### Exercise details
Search the records below for "check"; copy each line that has it.

────────────────────

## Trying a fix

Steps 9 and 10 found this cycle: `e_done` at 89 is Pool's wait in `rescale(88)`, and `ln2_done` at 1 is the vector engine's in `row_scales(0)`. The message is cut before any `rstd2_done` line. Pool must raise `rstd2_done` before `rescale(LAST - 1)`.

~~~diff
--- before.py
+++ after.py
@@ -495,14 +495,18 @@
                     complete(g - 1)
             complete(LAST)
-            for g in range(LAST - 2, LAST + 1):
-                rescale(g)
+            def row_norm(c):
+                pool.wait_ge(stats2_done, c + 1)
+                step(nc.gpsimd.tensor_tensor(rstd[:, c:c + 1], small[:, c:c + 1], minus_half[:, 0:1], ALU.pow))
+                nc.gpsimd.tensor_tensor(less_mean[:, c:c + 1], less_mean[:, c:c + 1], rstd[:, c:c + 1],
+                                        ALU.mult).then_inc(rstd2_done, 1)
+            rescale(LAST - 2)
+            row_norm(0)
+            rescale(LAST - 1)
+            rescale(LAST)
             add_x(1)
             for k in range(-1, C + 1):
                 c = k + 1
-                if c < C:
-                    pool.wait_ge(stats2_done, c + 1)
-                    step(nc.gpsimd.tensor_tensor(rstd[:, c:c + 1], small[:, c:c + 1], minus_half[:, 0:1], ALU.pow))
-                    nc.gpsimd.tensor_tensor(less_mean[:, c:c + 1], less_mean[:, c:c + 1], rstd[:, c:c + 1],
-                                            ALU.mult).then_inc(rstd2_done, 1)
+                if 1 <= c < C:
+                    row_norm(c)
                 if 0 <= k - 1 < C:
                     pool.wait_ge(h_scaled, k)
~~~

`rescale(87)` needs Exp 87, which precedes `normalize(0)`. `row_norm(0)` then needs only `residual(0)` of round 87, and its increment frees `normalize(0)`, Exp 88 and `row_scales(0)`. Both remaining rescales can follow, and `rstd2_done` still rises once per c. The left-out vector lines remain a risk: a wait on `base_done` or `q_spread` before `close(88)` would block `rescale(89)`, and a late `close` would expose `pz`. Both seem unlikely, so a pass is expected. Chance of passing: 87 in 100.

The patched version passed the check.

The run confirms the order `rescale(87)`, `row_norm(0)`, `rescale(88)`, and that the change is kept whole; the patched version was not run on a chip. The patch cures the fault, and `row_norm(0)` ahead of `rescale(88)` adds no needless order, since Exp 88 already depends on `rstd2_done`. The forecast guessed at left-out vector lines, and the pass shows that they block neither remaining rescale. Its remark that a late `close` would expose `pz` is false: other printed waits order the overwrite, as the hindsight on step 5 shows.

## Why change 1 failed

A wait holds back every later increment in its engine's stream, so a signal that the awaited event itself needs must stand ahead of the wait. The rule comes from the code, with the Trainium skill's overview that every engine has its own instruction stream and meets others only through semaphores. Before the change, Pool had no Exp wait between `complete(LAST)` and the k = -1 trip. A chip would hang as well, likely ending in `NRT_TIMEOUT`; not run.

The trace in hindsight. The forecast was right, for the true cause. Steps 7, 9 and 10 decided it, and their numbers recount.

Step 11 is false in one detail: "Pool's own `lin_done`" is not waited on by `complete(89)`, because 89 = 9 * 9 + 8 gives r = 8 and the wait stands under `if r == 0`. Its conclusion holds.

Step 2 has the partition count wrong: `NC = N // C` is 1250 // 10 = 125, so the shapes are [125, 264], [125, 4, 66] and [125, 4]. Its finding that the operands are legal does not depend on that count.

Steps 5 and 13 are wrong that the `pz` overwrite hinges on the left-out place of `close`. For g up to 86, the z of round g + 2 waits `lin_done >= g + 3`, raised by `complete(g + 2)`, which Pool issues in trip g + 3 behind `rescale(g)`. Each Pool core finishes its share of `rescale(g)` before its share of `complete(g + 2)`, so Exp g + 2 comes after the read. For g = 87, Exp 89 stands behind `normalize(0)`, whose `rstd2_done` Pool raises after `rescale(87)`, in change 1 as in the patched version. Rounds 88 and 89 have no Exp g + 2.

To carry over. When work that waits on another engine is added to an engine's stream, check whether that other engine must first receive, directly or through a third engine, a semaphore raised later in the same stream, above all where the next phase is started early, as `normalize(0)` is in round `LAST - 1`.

────────────────────

### Solution for this task
The patched version passed the check.
To carry over. When work that waits on another engine is added to an engine's stream, check whether that other engine must first receive, directly or through a third engine, a semaphore raised later in the same stream, above all where the next phase is started early, as `normalize(0)` is in round `LAST - 1`.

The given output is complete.